Many of the ROZs beneath the major San Andres oilfields have been studied since the 1990’s as companies tried to quantify the oil saturations and whether the oil could be successfully CO2 flooded like man’s waterflood have been since the 1960s. Examples of 300‐400’ thick ROZs have been studied in this fashion. Research on the ROZ led to successful modeling of the sweep regional process and mapping of the ROZ fairways. Those studies have now been complemented with reservoir data coming from the horizontal laterals and are leading to some exciting discoveries related to the active processes in the ROZ reservoirs what were inhibited and unnoticed in the San Andres main pay zones. Many of those identified processes are related to bio‐geochemistry and owe their effects to naturally occurring anaerobic microbes which are believed now to be responsible for the oil wetting of the dolomites, creating the ubiquitous presence of sour oil and gas, and retaining the high levels of residual oil saturations. 

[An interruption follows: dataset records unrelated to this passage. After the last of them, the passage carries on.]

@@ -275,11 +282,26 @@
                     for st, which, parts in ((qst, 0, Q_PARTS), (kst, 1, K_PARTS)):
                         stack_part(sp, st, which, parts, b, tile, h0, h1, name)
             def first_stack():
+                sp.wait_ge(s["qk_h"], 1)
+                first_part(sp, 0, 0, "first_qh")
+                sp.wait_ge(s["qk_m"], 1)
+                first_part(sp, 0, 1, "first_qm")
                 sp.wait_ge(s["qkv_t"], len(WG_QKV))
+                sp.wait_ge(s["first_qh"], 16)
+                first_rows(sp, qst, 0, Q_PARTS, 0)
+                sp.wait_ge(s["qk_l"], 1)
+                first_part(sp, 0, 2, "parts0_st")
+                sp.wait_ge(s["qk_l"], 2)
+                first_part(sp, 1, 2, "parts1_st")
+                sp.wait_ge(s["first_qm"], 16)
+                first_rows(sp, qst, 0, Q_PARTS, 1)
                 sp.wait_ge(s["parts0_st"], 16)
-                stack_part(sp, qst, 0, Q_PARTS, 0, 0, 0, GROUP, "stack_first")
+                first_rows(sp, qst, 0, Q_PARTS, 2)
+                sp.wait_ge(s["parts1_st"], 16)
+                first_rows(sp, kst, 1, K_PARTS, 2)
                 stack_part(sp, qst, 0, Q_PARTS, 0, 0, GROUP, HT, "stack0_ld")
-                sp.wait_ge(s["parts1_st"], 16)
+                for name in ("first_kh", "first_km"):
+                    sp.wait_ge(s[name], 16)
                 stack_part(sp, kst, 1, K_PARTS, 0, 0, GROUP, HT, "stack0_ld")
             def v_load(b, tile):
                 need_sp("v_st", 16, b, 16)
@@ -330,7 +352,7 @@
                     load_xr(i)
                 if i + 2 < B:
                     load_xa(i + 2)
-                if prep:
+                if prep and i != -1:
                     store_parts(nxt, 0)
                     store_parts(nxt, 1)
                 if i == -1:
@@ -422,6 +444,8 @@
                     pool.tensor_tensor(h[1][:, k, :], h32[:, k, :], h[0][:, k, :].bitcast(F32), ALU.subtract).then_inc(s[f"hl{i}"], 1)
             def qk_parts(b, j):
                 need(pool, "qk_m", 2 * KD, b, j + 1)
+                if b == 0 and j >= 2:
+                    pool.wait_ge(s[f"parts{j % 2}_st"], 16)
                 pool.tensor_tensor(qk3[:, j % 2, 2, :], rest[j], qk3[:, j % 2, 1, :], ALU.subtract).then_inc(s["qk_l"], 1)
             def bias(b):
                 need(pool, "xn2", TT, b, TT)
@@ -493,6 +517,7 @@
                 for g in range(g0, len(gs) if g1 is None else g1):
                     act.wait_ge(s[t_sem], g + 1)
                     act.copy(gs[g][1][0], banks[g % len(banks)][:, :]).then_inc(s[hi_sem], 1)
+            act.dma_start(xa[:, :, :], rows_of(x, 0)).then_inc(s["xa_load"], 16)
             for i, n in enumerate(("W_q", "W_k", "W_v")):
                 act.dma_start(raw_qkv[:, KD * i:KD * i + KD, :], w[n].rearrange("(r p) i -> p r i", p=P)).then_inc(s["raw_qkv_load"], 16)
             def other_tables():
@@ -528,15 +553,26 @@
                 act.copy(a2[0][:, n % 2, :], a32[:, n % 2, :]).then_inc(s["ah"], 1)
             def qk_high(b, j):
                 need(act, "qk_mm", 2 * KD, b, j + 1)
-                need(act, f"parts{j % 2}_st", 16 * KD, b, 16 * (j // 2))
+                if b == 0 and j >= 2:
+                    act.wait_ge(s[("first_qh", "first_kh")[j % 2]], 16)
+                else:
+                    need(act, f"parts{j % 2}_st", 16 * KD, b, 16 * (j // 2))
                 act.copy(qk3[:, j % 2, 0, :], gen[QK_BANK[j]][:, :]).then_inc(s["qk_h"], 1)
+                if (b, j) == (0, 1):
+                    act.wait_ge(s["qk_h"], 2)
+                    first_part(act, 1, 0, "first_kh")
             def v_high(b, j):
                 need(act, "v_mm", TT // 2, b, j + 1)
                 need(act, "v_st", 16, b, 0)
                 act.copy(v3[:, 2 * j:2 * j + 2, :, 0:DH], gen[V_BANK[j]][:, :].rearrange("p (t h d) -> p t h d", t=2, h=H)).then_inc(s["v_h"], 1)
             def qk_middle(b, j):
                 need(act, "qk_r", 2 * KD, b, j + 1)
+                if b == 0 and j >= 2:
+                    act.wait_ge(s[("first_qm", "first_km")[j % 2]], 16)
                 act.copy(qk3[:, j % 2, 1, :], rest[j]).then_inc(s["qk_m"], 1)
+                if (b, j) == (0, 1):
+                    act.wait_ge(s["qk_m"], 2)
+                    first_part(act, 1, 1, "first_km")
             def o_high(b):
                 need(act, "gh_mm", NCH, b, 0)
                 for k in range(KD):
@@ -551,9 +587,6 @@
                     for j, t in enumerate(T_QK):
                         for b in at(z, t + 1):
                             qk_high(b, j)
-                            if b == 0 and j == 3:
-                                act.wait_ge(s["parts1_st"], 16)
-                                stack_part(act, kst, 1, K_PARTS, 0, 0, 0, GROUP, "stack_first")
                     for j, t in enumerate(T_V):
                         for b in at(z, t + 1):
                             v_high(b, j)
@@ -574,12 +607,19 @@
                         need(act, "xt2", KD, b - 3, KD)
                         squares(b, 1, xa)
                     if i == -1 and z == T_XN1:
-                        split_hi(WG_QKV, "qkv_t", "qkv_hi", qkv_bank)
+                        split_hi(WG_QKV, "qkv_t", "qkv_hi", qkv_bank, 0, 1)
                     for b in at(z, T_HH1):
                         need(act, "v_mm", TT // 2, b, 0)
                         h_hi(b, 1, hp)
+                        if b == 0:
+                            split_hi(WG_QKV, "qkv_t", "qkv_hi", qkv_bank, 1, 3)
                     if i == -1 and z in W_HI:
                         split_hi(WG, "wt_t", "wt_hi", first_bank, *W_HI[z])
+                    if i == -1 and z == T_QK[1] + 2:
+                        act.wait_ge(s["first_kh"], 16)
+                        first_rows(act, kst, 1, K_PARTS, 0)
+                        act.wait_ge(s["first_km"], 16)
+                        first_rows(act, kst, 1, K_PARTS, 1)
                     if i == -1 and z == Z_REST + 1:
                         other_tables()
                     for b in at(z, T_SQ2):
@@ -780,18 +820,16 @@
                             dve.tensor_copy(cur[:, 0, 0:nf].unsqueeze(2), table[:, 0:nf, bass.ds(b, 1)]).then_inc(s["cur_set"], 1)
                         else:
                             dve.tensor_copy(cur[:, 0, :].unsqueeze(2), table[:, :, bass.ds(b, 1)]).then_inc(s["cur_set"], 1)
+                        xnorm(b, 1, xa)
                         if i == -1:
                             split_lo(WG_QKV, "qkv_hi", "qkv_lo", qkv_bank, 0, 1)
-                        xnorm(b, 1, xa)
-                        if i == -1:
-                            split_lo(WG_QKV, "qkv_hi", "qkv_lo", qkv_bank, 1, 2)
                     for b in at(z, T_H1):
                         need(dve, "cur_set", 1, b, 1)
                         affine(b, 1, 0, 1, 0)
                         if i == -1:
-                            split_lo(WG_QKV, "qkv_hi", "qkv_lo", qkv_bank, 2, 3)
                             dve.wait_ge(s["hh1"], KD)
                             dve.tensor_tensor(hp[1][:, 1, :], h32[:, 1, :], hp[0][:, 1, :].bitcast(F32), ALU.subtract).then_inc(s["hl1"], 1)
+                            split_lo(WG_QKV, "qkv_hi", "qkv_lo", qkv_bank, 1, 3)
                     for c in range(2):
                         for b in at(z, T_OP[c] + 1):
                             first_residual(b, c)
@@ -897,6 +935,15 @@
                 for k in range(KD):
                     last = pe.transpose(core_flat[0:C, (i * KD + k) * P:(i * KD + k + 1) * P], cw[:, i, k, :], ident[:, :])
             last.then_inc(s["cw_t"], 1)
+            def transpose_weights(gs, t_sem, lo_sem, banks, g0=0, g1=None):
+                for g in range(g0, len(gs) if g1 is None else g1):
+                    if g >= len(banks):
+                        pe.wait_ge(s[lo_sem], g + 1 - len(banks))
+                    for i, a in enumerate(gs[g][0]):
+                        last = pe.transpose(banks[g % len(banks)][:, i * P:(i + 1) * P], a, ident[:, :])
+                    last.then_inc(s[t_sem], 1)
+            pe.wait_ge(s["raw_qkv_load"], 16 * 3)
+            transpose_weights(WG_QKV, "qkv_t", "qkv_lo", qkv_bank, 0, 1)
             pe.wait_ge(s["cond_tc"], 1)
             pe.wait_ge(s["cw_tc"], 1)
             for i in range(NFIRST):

With the observations regarding the degree of natural lateral sweep comes some fascinating new hypotheses. Gas‐oil ratios, viscosity, and solution gas composition all seem to correlate with the degree of lateral sweep. New industry advances such as mass spectrometry mud logging, measurements‐while‐drilling (MWD), through pipe logging, and Pason© data all can be used to assess the reservoir and oil properties throughout the lateral. Examples of transmissive vertical fractures have been found and some even displaying evidence of hydraulic connection to the crustal rocks. These transmissive fractures allow a dynamic flow path for water and oil and dissolved crustal chemicals and intensify the same processes identified in the ROZ intervals. Sulfur present in the anhydrite, Organo‐sulfides, and/or iron sulfide minerals in the reservoir rock provide the energy for the microbes to do their work which include releasing of H2S into the fluids. The occasional sour oil well in the shales is now believed to owe its presence to the microbial activity freed from its own inhibitory processes to work in the hydrodynamic environment. 

Of very high potential value would be a tool to find those transmissive fractures. A horizontal well case history in Andrews/Gaines county region of the Permian Basin San Andres carbonate shelf illustrates the convergence of several diagnostic measurements to illustrate the presence of a 6’ wide, rubble‐filled vertical fracture that resulted in very high water cuts, low produced water salinity and suppressed oil gravity. The observations made using insights gained in the carbonates are just now being projected to the shale reservoirs to explain anomalously high water cuts and the presence of sour oil. Is locating local, short‐circuiting pathways of injection water to the crustal rocks yet another of the applications of these new insights?